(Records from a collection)
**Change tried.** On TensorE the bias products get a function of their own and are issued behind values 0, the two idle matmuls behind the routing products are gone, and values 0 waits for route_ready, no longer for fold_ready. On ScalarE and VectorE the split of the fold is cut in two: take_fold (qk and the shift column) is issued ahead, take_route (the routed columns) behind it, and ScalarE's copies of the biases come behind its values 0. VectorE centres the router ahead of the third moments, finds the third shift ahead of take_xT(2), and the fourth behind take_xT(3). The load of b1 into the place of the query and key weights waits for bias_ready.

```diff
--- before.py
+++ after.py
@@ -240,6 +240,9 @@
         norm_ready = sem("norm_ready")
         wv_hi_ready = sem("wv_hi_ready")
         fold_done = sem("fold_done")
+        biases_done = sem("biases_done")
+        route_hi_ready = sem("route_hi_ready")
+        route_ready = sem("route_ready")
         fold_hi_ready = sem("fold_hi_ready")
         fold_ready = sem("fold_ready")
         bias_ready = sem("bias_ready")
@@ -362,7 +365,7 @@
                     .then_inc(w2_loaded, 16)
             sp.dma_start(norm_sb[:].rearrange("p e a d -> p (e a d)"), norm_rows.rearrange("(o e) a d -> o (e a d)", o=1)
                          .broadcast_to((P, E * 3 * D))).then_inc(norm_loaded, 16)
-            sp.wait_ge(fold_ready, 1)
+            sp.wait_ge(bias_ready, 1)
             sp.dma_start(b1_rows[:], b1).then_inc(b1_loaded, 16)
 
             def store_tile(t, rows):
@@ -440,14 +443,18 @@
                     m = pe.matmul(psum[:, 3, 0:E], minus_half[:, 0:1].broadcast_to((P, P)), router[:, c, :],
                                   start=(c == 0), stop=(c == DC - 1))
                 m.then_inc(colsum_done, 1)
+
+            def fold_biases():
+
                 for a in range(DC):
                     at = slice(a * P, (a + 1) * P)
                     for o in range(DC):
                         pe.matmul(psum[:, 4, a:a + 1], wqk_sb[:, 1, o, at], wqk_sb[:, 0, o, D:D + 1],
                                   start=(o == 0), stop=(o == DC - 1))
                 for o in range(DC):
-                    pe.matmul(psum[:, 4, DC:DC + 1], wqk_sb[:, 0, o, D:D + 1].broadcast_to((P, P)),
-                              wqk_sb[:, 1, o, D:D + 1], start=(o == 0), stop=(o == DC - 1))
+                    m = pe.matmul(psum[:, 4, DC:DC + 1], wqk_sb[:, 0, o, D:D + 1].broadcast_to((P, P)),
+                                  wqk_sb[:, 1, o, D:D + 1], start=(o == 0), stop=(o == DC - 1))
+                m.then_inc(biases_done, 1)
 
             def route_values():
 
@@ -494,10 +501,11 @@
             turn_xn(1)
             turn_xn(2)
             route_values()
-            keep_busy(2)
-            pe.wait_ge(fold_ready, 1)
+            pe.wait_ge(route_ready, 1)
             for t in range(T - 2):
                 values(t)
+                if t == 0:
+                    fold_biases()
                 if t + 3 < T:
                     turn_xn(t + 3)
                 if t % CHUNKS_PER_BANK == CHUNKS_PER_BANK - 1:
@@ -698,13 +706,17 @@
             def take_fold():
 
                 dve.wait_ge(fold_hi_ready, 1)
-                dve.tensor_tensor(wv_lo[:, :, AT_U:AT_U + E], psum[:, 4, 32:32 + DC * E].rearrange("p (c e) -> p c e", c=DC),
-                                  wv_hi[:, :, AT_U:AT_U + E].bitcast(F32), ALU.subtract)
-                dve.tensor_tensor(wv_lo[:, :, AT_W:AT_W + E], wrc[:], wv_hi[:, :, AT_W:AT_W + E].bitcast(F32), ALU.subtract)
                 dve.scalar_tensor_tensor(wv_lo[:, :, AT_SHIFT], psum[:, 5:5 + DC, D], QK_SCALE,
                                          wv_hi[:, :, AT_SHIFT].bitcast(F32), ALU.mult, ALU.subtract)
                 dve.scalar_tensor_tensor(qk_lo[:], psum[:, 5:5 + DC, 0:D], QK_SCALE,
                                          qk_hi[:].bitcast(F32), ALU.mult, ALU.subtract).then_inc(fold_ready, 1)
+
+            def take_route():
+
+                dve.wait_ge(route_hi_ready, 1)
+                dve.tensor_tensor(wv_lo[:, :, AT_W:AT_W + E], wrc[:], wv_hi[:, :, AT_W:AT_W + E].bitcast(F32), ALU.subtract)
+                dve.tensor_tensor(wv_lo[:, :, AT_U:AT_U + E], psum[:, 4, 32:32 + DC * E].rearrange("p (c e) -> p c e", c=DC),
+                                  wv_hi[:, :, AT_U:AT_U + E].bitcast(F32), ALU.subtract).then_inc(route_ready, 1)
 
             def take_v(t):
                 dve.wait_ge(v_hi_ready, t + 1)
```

Work instructions —
Each line above that contains the string "subtract" should be copied.

Finished task —
-                                  wv_hi[:, :, AT_U:AT_U + E].bitcast(F32), ALU.subtract)
-                dve.tensor_tensor(wv_lo[:, :, AT_W:AT_W + E], wrc[:], wv_hi[:, :, AT_W:AT_W + E].bitcast(F32), ALU.subtract)
                                          wv_hi[:, :, AT_SHIFT].bitcast(F32), ALU.mult, ALU.subtract)
                                          qk_hi[:].bitcast(F32), ALU.mult, ALU.subtract).then_inc(fold_ready, 1)
+                dve.tensor_tensor(wv_lo[:, :, AT_W:AT_W + E], wrc[:], wv_hi[:, :, AT_W:AT_W + E].bitcast(F32), ALU.subtract)
+                                  wv_hi[:, :, AT_U:AT_U + E].bitcast(F32), ALU.subtract).then_inc(route_ready, 1)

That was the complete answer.